Nucleotide excision repair (NER)
A major pathway that repairs bulky DNA lesions, such as thymine dimers produced by ultraviolet radiation, by excising and replacing the damaged strand.
Xeroderma pigmentosum
A disorder characterized by extreme UV sensitivity and increased skin cancer risk, resulting from defects in the Nucleotide excision repair (NER) pathway.
Mismatch repair (MMR)
A system that corrects base mismatches and insertion-deletion loops occurring during DNA replication.
MLH1, MSH2 and MSH6
Specific proteins that are essential components of the mismatch repair (MMR) system.
Microsatellite instability
A condition resulting from the loss of mismatch repair (MMR) function, which lead to increased mutation rates.
Lynch syndrome
An inherited predisposition to colorectal cancer caused by germline mutations in mismatch repair genes.
Homologous recombination (HR)
A high-fidelity DNA double-strand break repair pathway that utilizes a sister chromatid as an accurate template.
BRCA1 and BRCA2
Critical proteins for homologous recombination (HR) repair; mutations in these increase the risk of breast and ovarian cancer.

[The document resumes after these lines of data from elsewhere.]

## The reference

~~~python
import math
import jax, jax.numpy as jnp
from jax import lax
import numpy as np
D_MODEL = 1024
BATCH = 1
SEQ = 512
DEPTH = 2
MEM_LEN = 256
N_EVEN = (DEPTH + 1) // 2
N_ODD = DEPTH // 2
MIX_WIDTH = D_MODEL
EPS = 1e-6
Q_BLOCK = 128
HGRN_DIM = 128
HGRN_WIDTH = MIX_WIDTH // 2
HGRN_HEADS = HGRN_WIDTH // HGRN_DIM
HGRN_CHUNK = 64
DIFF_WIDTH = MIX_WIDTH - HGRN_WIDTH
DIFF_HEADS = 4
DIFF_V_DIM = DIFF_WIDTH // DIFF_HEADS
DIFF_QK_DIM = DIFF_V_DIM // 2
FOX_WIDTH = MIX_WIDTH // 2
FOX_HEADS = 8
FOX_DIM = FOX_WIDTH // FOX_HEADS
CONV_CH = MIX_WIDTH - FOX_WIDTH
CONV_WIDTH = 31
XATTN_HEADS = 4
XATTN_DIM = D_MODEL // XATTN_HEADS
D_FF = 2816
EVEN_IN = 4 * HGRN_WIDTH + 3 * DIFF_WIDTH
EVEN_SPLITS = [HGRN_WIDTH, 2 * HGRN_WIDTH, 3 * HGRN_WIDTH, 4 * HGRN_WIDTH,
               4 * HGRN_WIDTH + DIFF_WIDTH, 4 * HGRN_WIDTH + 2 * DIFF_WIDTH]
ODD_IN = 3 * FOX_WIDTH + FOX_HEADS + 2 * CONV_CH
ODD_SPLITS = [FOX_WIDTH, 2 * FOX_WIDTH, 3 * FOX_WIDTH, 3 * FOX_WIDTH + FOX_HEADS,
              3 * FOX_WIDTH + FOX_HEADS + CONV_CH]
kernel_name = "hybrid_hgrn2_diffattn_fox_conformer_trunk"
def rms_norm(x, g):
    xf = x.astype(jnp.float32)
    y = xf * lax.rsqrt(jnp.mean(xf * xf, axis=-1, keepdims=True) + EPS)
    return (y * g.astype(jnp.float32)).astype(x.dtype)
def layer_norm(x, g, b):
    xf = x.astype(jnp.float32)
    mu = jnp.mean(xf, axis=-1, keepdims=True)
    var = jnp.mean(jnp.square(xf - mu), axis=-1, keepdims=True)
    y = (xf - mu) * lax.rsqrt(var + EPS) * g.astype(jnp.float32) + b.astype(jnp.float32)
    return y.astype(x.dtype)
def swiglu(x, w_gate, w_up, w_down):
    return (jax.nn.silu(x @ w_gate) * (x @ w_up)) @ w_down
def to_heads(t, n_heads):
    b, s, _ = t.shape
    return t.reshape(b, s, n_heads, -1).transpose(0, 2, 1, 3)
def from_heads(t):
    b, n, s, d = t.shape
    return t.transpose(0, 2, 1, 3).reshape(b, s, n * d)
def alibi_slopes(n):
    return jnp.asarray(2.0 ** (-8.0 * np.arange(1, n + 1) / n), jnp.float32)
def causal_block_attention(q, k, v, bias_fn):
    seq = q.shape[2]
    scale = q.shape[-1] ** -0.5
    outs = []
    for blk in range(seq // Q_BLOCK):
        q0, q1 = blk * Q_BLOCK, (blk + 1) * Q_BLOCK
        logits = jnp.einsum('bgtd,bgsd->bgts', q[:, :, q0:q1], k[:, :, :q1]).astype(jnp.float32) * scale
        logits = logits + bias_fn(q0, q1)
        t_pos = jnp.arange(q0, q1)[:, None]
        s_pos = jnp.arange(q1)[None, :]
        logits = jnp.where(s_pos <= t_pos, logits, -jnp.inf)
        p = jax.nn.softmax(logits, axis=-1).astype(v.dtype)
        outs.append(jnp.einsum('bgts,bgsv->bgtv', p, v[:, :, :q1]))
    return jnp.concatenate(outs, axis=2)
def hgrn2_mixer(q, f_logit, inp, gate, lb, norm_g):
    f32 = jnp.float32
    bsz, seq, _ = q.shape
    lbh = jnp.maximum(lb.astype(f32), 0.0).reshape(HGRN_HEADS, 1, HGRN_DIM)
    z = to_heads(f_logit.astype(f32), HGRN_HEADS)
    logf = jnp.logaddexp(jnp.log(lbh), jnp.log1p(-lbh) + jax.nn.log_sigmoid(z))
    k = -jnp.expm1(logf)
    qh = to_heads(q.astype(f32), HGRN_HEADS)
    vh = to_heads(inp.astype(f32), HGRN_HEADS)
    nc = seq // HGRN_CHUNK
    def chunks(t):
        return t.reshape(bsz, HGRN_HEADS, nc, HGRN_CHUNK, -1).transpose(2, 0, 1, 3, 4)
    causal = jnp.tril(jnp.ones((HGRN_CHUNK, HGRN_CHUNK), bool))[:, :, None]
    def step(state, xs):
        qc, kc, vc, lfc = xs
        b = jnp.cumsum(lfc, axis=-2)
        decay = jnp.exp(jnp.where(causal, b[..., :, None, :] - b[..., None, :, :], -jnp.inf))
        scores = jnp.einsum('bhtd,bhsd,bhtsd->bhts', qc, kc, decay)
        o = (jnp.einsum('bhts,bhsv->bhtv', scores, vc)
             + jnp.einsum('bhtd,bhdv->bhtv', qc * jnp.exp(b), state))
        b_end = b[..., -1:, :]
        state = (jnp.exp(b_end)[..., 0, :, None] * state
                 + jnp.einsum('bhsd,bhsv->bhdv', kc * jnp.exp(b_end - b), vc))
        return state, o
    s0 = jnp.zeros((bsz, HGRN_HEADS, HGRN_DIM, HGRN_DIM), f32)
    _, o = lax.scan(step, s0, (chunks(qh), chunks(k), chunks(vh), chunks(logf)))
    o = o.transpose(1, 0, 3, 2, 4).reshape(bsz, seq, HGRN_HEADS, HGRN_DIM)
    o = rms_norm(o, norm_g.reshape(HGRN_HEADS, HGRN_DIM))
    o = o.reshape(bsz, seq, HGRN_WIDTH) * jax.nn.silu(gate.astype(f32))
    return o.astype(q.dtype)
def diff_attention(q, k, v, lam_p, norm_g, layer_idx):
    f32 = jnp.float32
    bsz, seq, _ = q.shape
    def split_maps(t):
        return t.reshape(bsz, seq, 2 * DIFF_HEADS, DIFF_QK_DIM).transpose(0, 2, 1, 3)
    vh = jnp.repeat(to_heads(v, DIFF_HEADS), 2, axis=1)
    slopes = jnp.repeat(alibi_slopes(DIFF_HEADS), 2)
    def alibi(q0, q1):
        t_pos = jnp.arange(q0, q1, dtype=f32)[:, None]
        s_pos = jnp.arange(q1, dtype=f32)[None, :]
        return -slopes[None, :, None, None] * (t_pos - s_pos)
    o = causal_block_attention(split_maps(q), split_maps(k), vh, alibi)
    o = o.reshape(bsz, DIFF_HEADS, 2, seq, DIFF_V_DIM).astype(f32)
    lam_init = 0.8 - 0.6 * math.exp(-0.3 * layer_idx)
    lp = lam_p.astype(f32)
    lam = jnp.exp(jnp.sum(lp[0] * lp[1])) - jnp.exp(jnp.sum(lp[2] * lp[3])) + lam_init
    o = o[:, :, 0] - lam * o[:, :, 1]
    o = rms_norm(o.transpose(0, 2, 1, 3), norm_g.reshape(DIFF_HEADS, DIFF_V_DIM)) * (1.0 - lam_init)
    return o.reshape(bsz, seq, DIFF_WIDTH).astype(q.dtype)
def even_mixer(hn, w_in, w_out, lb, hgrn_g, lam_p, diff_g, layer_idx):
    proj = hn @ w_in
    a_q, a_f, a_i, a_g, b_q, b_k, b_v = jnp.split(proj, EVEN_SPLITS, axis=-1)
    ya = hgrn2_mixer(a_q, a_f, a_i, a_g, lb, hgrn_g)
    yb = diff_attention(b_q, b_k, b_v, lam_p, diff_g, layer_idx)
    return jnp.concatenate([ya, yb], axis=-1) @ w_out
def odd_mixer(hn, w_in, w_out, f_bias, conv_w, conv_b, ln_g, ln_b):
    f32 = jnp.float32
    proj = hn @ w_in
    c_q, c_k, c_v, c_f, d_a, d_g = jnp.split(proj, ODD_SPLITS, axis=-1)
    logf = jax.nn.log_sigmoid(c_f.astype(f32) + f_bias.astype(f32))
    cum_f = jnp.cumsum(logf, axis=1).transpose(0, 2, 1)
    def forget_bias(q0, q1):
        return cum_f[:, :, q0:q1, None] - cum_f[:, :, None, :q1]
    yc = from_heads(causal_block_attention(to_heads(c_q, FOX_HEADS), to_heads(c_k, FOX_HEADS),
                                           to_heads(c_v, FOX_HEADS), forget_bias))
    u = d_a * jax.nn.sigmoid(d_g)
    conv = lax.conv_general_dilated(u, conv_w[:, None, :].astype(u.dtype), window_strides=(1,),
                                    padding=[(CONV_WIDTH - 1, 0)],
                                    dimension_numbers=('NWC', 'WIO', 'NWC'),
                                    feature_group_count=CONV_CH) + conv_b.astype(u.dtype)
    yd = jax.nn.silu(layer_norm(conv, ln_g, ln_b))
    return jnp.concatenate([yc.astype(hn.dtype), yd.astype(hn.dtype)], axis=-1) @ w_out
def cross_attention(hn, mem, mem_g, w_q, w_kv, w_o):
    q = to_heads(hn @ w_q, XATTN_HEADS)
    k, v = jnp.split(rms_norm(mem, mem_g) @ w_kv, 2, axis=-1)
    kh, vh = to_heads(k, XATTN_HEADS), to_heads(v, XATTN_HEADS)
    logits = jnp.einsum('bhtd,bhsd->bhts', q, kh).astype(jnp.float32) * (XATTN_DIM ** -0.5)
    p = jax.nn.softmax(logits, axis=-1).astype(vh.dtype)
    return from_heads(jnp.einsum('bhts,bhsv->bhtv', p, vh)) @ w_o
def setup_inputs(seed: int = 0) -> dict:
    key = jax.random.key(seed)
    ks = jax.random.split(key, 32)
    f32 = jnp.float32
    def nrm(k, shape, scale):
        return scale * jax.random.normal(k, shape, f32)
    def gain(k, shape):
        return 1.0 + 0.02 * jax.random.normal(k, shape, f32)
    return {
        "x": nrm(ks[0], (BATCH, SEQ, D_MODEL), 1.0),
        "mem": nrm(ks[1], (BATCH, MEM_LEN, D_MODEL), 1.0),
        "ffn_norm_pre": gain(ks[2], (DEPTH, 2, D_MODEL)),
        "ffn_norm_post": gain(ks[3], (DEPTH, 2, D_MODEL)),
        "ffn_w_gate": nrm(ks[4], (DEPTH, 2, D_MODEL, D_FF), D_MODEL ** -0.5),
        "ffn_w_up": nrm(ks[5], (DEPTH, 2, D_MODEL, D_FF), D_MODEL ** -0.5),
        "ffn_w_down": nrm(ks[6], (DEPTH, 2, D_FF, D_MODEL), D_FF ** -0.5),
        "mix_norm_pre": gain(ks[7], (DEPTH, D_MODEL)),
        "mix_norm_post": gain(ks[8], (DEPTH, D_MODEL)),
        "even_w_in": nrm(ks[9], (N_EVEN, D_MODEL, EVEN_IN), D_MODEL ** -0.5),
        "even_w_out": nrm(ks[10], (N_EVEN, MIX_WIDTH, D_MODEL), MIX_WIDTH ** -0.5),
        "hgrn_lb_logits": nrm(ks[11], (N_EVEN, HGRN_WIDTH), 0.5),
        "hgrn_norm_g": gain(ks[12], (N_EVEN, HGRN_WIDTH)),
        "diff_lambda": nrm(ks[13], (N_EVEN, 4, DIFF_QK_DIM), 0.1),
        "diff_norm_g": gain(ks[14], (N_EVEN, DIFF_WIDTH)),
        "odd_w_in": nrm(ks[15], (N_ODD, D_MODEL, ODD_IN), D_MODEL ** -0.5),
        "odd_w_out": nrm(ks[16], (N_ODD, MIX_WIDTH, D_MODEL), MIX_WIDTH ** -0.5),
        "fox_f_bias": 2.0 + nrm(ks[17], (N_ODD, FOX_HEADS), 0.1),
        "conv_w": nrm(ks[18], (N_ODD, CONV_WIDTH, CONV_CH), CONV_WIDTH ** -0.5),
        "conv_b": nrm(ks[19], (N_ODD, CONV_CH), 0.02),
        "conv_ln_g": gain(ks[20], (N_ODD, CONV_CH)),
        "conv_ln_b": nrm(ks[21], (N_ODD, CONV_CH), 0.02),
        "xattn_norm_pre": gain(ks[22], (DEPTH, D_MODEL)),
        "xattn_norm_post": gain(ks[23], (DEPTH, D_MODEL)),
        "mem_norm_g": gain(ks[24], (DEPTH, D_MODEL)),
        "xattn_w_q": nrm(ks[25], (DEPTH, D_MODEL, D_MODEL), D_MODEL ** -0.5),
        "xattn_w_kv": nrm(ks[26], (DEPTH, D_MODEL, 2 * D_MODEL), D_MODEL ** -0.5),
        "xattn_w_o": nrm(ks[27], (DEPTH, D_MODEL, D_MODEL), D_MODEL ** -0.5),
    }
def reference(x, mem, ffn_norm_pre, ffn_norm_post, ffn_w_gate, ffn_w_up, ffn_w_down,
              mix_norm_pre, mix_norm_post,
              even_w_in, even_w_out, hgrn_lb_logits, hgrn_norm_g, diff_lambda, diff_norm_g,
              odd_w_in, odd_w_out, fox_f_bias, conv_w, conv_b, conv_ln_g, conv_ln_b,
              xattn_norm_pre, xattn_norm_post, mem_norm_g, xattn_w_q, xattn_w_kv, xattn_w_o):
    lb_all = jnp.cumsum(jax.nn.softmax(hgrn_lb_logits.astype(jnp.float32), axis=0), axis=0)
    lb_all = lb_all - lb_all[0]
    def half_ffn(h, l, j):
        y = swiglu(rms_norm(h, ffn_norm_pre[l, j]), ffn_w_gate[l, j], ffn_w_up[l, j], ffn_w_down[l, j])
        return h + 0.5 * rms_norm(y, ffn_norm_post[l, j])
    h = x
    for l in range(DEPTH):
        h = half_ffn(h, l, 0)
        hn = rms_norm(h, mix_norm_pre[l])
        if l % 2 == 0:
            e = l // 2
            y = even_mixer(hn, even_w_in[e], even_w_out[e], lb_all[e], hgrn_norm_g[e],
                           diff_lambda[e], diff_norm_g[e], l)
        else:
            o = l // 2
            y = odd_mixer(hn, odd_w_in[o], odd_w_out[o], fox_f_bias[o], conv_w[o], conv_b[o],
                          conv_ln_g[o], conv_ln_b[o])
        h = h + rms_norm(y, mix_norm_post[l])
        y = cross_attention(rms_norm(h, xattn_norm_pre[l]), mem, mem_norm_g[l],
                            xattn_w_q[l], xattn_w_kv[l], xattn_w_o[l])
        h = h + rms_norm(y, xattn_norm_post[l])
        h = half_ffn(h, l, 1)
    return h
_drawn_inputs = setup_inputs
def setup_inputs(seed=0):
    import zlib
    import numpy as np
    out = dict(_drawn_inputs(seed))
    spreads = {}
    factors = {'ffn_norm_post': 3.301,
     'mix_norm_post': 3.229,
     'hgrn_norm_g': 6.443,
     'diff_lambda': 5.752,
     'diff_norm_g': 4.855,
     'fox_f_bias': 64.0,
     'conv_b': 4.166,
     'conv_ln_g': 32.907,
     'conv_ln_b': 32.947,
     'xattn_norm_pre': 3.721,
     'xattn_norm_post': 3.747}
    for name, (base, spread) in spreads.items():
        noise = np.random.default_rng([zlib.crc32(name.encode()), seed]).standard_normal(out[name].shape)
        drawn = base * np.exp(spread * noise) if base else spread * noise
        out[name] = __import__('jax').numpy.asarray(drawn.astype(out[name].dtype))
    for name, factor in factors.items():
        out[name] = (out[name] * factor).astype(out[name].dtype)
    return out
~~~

Non-homologous end joining (NHEJ)
An error-prone repair pathway that directly ligates broken DNA ends without a template, potentially leading to chromosomal translocations.
Genomic instability
One of the enabling characteristics of cancer that occurs when DNA repair fails, leading to the accumulation of mutations in oncogenes and tumour suppressor genes.
p53 mutations
Mutations that prevent cell-cycle arrest and apoptosis following DNA damage, contributing to carcinogenesis.
Synthetic lethality
A therapeutic concept where the simultaneous loss of two repair pathways causes cell death, whereas the loss of either alone is compatible with survival.
PARP inhibitors
Drugs such as olaparib that block single-strand break repair, triggering synthetic lethality in BRCA-deficient tumour cells.
Olaparib
A specific example of a PARP inhibitor used in precision medicine to treat cancers with BRCA1 or BRCA2 mutations.